Symantec Endpoint Protection prior to SEP 12.1 RU6 MP9 could be susceptible to a privilege escalation vulnerability, which is a type of issue that allows a user to gain elevated access to resources that are normally protected at lower access levels. In the circumstances of this issue, the capability of exploit is limited by the need to perform multiple file and directory writes to the local filesystem and as such, is not feasible in a standard drive-by type attack.
This vulnerability carries a HIGH severity rating with a CVSS v3.1 score of 7.8, requiring local system access to exploit with relatively low complexity without requiring user interaction requiring only low-level privileges . The vulnerability impacts confidentiality (data exposure), integrity (unauthorized modifications), and availability (service disruption) for affected systems. Impacting 1 product from symantec organizations running these solutions should prioritize assessment and patching.

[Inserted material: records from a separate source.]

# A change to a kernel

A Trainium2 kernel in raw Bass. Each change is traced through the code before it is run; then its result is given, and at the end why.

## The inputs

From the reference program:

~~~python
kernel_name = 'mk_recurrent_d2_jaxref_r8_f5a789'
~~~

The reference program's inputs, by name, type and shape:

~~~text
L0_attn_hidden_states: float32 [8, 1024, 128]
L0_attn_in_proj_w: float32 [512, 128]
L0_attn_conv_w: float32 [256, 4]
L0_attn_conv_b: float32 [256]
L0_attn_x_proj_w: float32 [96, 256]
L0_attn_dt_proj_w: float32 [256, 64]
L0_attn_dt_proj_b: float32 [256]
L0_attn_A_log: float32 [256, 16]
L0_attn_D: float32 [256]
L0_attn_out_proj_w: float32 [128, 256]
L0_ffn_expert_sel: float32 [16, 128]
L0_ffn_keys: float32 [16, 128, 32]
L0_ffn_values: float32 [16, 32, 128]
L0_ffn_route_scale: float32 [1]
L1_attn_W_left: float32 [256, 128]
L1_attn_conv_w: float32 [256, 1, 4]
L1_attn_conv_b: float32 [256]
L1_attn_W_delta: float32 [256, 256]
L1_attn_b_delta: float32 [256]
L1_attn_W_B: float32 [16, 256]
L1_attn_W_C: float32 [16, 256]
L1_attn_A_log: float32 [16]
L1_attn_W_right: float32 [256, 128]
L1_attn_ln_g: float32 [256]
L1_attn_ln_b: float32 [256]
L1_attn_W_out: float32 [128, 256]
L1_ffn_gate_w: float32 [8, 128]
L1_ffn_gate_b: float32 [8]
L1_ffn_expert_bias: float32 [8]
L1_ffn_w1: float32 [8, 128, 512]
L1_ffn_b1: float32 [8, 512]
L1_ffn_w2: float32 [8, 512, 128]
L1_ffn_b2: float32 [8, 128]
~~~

First disclosed in 2017, this vulnerability was reported during a period defined by widespread IoT adoption challenges, mobile security concerns, and the emergence of advanced persistent threat (APT) techniques. Contemporary mitigation strategies focused on secure development practices and third-party component vetting.
2017-11-06T23:29:00.250
2025-04-20T01:37:25.860
Deferred
CVSSv3.0: 7.8 (HIGH)
AV:L/AC:L/Au:N/C:P/I:P/A:P
3.9
6.4
| Type | Vendor | Product | Version/Range | Vulnerable? |
|---|---|---|---|---|
| Application | symantec | endpoint_protection | < 12.1 | Yes |
SecUtils normalizes and enriches National Vulnerability Database (NVD) records by standardizing vendor and product identifiers, aggregating vulnerability metadata from both NVD and MITRE sources, and providing structured context for security teams. For symantec's affected products, we extract Common Platform Enumeration (CPE) data, Common Weakness Enumeration (CWE) classifications, CVSS severity metrics, and reference data to enable rapid vulnerability prioritization and asset correlation. This record contains no exploit code, proof-of-concept instructions, or attack methodologies—only defensive intelligence necessary for patch management, risk assessment, and security operations.